Your goal: The answer must consist of each line below that holds the word "packets", copied as it stands.

+++

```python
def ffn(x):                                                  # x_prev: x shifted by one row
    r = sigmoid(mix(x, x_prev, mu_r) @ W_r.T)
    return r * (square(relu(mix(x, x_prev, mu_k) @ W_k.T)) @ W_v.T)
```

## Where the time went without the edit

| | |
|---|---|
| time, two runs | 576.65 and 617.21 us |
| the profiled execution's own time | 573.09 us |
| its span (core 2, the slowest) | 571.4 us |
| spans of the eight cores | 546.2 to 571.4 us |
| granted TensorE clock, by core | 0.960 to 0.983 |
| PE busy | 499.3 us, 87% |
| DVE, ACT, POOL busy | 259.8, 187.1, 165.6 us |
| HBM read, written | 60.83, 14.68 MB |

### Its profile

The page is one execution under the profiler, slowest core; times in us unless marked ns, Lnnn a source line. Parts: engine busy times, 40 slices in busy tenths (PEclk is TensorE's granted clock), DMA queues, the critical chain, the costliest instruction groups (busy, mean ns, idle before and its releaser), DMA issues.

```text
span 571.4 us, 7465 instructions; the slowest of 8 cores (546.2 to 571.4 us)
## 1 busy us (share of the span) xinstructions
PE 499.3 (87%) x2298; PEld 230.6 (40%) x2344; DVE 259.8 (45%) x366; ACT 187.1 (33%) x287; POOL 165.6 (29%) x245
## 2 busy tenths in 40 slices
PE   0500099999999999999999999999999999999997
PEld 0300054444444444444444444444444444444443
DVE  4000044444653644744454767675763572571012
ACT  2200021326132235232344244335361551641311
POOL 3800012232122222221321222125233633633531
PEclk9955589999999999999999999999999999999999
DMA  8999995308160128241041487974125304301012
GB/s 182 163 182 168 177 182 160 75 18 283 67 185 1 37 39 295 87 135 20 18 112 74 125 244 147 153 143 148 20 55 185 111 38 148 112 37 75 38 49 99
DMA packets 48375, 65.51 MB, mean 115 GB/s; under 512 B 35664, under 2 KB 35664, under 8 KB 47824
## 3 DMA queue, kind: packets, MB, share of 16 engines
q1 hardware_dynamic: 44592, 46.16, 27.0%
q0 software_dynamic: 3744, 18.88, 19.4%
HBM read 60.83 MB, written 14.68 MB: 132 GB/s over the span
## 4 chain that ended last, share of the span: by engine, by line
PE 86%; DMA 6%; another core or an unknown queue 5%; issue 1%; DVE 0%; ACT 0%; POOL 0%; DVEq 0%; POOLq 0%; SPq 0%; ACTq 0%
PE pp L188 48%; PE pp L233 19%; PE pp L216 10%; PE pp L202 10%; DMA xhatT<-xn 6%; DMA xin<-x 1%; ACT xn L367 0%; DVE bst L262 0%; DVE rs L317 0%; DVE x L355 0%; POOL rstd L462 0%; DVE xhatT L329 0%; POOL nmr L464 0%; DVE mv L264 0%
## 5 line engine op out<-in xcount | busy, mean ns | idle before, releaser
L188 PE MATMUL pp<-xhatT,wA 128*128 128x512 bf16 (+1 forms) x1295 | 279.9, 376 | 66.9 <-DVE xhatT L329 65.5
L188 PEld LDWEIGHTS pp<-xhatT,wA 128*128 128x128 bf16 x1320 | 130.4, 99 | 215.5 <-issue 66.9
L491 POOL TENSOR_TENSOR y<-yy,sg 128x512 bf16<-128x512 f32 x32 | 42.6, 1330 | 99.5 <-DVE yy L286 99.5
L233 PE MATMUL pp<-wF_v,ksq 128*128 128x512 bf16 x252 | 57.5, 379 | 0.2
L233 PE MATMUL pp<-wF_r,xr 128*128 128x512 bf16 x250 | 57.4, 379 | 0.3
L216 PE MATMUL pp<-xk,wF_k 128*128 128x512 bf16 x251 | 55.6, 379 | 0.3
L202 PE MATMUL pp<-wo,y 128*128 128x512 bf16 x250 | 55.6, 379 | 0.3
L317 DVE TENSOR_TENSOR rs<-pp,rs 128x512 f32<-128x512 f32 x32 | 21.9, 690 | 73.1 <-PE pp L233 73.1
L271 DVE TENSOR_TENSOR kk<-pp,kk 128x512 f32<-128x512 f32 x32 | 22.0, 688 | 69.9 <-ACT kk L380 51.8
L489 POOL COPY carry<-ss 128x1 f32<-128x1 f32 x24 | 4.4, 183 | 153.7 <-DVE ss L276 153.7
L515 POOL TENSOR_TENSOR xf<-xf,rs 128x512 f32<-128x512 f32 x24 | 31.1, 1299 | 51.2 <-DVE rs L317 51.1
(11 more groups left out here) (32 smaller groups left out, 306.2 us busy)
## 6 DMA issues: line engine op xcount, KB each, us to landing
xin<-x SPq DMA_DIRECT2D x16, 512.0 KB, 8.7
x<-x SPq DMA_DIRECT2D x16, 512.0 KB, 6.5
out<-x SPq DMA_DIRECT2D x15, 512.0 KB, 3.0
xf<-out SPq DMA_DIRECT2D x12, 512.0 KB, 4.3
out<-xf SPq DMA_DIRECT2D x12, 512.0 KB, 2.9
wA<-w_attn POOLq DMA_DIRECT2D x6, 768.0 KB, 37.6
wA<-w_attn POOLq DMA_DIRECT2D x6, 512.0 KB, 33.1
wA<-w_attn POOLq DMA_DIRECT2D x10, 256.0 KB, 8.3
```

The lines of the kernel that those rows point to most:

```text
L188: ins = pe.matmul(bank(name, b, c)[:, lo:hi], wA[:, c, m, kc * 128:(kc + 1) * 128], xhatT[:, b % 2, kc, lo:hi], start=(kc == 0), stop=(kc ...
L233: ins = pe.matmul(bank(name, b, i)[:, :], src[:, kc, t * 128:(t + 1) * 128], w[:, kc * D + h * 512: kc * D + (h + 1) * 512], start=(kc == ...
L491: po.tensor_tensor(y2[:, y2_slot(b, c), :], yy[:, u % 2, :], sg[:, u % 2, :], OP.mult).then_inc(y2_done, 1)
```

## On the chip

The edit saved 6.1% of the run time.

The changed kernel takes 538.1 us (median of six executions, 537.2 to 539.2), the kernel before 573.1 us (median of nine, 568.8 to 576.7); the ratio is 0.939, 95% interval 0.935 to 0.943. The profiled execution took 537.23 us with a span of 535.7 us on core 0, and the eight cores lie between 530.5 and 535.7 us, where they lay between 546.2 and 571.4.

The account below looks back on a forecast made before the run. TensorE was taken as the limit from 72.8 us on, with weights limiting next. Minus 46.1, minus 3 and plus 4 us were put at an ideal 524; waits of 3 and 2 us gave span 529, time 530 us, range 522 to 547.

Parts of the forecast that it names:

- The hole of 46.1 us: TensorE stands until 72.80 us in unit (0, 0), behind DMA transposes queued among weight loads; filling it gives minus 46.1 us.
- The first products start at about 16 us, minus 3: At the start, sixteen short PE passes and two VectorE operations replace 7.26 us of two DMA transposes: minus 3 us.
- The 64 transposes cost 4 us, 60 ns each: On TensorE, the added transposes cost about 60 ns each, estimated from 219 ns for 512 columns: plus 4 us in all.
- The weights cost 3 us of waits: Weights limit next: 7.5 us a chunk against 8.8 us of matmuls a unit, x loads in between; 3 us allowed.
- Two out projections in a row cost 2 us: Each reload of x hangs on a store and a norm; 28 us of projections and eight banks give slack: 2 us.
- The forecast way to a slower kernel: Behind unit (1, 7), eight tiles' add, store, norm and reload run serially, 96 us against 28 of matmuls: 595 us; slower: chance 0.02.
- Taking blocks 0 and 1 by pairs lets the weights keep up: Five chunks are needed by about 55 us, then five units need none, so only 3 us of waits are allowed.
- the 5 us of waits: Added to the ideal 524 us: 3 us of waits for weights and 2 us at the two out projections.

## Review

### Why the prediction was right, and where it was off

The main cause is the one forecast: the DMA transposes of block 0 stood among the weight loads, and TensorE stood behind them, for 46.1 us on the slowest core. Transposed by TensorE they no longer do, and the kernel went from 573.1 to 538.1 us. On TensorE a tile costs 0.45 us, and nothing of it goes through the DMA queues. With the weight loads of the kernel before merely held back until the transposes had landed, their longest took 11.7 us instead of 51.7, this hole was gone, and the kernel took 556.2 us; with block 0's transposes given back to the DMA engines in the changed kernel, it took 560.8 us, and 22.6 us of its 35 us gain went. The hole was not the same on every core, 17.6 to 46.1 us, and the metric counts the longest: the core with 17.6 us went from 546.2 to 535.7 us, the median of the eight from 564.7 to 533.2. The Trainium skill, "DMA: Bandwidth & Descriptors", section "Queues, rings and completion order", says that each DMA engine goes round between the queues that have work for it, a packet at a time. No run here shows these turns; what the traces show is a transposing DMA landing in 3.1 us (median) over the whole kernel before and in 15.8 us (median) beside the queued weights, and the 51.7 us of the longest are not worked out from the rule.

+++

Solution:
DMA packets 48375, 65.51 MB, mean 115 GB/s; under 512 B 35664, under 2 KB 35664, under 8 KB 47824
## 3 DMA queue, kind: packets, MB, share of 16 engines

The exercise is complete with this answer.